Records to process:

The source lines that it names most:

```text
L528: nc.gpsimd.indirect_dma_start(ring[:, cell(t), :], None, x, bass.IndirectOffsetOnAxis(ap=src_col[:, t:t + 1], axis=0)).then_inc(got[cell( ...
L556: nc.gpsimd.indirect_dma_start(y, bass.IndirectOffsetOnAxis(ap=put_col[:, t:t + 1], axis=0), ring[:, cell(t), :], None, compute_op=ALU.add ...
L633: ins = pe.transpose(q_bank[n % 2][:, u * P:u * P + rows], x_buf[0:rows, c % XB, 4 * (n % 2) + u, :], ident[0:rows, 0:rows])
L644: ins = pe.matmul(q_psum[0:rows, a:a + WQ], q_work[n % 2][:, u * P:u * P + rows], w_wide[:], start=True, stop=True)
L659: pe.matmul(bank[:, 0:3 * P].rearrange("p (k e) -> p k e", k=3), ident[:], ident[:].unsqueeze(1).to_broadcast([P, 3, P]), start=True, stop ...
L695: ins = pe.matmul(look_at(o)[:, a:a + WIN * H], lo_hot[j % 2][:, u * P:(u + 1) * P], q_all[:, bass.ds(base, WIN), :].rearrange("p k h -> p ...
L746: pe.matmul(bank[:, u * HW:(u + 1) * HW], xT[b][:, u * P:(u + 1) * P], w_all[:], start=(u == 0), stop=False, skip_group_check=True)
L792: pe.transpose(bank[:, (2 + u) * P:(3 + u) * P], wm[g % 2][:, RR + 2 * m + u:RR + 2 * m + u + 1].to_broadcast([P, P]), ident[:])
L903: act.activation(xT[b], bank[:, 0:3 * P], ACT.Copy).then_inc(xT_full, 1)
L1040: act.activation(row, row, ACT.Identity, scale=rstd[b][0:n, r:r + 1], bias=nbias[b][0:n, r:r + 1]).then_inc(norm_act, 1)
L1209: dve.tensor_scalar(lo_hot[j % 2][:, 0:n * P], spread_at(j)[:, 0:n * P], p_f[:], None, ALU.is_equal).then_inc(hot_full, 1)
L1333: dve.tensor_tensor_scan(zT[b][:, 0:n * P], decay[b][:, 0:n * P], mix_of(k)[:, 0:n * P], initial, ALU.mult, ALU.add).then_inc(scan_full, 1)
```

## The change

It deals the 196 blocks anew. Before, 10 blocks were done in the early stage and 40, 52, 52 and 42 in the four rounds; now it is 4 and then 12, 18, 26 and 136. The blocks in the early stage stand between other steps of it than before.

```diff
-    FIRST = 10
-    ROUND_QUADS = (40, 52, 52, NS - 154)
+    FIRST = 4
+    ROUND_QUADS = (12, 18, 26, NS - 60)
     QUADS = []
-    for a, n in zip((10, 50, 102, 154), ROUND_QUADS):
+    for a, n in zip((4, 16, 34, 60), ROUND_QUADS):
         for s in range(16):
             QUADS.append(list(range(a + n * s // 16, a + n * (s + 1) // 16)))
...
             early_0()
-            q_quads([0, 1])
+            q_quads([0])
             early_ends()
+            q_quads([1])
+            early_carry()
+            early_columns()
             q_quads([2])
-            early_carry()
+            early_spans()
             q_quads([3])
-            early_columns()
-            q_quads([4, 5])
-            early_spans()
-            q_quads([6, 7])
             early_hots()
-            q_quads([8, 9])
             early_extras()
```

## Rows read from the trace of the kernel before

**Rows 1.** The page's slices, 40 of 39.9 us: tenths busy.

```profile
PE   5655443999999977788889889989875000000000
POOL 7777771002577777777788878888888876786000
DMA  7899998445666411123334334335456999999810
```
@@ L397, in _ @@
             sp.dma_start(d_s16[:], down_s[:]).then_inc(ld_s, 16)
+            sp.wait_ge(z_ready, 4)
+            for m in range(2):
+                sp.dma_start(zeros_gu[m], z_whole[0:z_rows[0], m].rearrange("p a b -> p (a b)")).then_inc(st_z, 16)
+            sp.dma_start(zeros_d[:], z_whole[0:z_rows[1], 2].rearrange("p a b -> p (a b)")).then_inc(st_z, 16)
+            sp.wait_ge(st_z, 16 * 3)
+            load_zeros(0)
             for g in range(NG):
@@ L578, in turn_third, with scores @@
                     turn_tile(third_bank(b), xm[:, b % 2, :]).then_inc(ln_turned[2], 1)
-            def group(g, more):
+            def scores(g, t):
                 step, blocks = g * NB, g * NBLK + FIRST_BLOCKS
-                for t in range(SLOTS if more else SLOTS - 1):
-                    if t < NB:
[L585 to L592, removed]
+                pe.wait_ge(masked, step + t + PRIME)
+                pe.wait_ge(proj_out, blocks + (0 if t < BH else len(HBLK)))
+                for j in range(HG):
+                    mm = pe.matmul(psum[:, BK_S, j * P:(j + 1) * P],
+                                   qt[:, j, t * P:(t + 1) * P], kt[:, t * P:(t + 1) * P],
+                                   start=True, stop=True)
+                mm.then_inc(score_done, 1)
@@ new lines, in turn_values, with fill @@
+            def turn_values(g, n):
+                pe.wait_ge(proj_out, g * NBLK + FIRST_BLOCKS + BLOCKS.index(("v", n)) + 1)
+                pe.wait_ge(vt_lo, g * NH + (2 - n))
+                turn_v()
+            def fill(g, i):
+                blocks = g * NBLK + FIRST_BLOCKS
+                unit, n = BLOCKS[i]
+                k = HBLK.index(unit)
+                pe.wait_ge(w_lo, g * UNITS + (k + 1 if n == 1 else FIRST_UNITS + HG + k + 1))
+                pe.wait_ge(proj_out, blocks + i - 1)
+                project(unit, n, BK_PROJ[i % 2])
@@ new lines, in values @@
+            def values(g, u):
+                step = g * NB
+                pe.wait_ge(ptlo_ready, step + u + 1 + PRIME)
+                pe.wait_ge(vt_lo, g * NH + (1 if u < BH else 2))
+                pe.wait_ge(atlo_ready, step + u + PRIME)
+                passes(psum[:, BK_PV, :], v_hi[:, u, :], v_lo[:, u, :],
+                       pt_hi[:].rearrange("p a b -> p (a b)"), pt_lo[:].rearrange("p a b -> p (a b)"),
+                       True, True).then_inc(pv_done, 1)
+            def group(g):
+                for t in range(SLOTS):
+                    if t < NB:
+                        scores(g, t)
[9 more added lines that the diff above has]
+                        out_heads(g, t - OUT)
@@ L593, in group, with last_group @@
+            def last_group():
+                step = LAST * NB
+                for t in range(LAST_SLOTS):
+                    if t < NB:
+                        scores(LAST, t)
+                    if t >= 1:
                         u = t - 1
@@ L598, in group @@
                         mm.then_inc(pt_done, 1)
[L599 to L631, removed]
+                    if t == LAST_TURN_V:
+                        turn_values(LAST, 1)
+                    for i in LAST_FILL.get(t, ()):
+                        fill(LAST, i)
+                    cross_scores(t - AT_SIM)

Exercise instructions: Take each line of the material that contains the word "PRIME" and list it.

Answer space:
+                pe.wait_ge(masked, step + t + PRIME)
+                pe.wait_ge(ptlo_ready, step + u + 1 + PRIME)
+                pe.wait_ge(atlo_ready, step + u + PRIME)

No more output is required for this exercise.